I have a parquet file with 11 columns. I tried executing below ways in pyspark to read the file. It still assigns header names like Prop_0, Prop_1, Prop_2 instead of reading the starting header as header row.
1.
spark.read.parquet("/FileStore/tables/Order.parquet").show()
dfpq_new=spark.read.format("parquet").load("/FileStore/tables/Order-1.parquet")
dfpq_new=spark.read.format("parquet").option("header", True).option("inferSchema", True).load("/FileStore/tables/Order-1.parquet")

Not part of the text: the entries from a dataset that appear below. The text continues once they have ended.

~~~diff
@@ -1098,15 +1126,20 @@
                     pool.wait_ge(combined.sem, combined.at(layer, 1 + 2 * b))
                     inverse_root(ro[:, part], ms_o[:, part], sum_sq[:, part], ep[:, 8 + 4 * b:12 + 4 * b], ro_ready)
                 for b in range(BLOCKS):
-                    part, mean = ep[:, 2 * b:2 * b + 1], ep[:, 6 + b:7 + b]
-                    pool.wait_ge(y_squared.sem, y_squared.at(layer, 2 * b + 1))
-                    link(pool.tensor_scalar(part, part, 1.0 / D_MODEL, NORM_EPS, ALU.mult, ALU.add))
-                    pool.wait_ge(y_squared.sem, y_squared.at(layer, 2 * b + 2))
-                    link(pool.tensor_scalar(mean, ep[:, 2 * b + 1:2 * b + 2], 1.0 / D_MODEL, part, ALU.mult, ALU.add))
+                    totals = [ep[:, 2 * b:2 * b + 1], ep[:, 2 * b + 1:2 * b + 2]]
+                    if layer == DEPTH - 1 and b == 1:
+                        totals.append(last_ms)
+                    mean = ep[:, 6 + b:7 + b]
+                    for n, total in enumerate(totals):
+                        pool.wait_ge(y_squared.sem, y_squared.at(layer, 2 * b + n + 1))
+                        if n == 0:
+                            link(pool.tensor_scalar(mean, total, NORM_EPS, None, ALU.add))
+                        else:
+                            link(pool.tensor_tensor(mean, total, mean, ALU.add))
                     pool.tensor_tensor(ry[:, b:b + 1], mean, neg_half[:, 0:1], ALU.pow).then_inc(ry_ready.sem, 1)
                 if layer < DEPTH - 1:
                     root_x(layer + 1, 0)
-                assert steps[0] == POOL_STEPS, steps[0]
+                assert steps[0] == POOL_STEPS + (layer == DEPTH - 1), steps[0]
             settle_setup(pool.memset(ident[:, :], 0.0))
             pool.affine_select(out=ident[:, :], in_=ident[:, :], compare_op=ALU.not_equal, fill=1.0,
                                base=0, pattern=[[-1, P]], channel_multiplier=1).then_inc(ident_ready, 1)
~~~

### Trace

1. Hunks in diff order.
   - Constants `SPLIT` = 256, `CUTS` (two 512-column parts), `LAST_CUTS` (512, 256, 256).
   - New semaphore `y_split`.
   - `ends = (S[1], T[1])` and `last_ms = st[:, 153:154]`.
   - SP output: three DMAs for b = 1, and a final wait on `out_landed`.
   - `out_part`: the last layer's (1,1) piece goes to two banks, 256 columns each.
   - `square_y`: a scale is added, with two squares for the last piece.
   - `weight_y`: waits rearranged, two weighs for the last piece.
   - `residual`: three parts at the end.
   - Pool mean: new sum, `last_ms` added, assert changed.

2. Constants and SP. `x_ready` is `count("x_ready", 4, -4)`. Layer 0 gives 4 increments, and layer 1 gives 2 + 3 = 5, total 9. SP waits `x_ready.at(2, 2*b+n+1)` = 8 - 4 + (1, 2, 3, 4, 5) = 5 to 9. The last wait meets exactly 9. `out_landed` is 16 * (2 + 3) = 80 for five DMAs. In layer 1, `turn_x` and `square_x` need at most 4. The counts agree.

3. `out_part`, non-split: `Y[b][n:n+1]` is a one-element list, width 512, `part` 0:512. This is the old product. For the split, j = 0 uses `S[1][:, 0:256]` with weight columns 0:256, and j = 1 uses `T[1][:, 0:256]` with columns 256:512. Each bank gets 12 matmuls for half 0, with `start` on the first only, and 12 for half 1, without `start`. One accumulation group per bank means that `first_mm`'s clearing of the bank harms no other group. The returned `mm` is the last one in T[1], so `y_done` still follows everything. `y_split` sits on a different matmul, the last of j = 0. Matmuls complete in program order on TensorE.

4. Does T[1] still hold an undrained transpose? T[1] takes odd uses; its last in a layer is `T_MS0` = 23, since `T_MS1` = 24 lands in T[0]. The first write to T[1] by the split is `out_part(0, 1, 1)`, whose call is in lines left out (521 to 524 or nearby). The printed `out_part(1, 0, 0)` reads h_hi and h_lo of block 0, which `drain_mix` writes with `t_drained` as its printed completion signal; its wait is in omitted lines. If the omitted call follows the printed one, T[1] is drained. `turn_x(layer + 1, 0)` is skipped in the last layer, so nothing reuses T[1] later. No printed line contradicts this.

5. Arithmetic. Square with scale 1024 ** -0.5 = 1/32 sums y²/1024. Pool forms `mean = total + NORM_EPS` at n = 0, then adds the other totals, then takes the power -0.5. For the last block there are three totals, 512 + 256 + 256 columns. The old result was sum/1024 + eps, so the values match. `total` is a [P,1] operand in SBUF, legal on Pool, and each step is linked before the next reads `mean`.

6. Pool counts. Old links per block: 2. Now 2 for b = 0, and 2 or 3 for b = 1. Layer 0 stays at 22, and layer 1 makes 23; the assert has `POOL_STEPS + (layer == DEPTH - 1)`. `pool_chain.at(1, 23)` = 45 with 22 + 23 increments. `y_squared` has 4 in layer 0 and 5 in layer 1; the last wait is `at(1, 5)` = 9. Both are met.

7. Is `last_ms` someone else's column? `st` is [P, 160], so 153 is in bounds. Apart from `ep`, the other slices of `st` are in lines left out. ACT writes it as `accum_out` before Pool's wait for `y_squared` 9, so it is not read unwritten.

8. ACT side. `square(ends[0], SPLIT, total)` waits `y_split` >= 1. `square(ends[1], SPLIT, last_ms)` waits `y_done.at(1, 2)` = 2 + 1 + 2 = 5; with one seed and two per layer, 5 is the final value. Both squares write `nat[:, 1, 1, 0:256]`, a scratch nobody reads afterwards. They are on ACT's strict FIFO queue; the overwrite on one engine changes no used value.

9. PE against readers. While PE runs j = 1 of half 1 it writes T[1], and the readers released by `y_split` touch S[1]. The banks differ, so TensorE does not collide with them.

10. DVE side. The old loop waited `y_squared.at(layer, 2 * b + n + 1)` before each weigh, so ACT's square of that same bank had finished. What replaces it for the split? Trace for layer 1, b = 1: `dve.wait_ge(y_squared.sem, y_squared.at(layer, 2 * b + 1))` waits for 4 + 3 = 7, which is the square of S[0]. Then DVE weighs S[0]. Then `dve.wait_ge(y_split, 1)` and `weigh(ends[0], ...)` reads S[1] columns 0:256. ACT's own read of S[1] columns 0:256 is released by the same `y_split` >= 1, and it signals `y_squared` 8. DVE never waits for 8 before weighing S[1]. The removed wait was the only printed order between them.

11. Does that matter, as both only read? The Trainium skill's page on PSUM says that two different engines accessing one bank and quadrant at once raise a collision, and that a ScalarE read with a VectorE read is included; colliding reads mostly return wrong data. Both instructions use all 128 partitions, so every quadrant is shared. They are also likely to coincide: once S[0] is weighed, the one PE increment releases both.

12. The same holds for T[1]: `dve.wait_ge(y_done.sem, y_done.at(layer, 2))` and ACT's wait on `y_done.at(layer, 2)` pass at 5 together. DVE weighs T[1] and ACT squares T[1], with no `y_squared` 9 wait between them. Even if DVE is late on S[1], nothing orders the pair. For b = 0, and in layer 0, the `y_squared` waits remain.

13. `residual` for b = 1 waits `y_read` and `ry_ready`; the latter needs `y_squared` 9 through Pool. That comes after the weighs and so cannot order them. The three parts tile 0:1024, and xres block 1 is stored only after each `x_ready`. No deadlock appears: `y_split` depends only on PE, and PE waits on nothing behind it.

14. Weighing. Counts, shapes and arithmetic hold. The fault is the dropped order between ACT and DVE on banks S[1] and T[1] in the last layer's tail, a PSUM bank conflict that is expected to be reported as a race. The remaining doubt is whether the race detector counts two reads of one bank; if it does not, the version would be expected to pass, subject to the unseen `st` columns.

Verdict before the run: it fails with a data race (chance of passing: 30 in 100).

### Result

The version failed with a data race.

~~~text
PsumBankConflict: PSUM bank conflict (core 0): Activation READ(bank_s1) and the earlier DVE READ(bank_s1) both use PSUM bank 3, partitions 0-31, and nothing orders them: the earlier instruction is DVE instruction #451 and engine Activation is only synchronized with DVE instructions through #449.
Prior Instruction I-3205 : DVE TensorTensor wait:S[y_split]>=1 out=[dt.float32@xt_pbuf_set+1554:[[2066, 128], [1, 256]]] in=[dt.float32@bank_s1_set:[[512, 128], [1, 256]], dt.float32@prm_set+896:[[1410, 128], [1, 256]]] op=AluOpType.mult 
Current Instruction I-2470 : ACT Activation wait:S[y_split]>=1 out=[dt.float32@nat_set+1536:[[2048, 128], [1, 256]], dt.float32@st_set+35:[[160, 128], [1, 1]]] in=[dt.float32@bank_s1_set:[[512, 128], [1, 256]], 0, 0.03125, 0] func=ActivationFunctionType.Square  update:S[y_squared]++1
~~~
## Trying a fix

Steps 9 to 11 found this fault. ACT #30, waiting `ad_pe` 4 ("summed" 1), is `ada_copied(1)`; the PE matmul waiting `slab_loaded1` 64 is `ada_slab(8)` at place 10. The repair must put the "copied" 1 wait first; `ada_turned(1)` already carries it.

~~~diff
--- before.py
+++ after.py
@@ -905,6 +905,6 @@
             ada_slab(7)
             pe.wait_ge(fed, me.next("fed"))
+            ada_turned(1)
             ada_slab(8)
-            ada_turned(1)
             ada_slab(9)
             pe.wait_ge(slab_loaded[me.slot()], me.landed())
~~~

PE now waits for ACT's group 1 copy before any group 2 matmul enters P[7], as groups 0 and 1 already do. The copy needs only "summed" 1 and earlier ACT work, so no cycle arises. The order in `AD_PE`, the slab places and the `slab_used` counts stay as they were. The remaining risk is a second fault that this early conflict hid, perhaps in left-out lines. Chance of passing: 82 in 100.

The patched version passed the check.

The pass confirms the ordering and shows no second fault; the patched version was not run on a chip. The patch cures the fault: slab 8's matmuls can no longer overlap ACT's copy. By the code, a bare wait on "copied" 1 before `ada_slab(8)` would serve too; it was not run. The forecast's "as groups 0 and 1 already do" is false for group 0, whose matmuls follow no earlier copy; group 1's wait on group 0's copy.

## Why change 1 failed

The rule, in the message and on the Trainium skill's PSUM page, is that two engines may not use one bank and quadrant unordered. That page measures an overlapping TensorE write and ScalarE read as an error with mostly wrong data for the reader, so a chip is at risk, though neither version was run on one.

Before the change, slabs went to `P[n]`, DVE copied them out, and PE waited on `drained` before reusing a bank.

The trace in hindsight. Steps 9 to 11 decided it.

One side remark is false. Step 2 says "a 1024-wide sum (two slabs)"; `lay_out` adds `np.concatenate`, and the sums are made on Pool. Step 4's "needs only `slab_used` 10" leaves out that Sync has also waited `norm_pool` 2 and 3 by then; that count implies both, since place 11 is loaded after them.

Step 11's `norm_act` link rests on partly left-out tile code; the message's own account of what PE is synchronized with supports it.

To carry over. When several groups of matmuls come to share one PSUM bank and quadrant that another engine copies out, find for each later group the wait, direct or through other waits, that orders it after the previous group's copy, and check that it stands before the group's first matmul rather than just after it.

However, when I create an dataframe and save it as parquet file, and then read it -
data1 = (("Bob", "IT", 4500), \
("Maria", "IT", 4600), \
("James", "IT", 3850), \
("Maria", "HR", 4500), \
("James", "IT", 4500), \
("Sam", "HR", 3300), \
("Jen", "HR", 3900), \
("Jeff", "Marketing", 4500), \
("Anand", "Marketing", 2000),\
("Shaid", "IT", 3850) \
)
col = ["Name", "MBA_Stream", "SEM_MARKS"]
marks_pq_df = spark.createDataFrame(data1, col)
marks_pq_df.write.parquet("/FileStore/table/markspq.parquet", mode='overwrite')
spark.read.format("parquet").load("/FileStore/table/markspq.parquet").show()
I am using databricks community edition.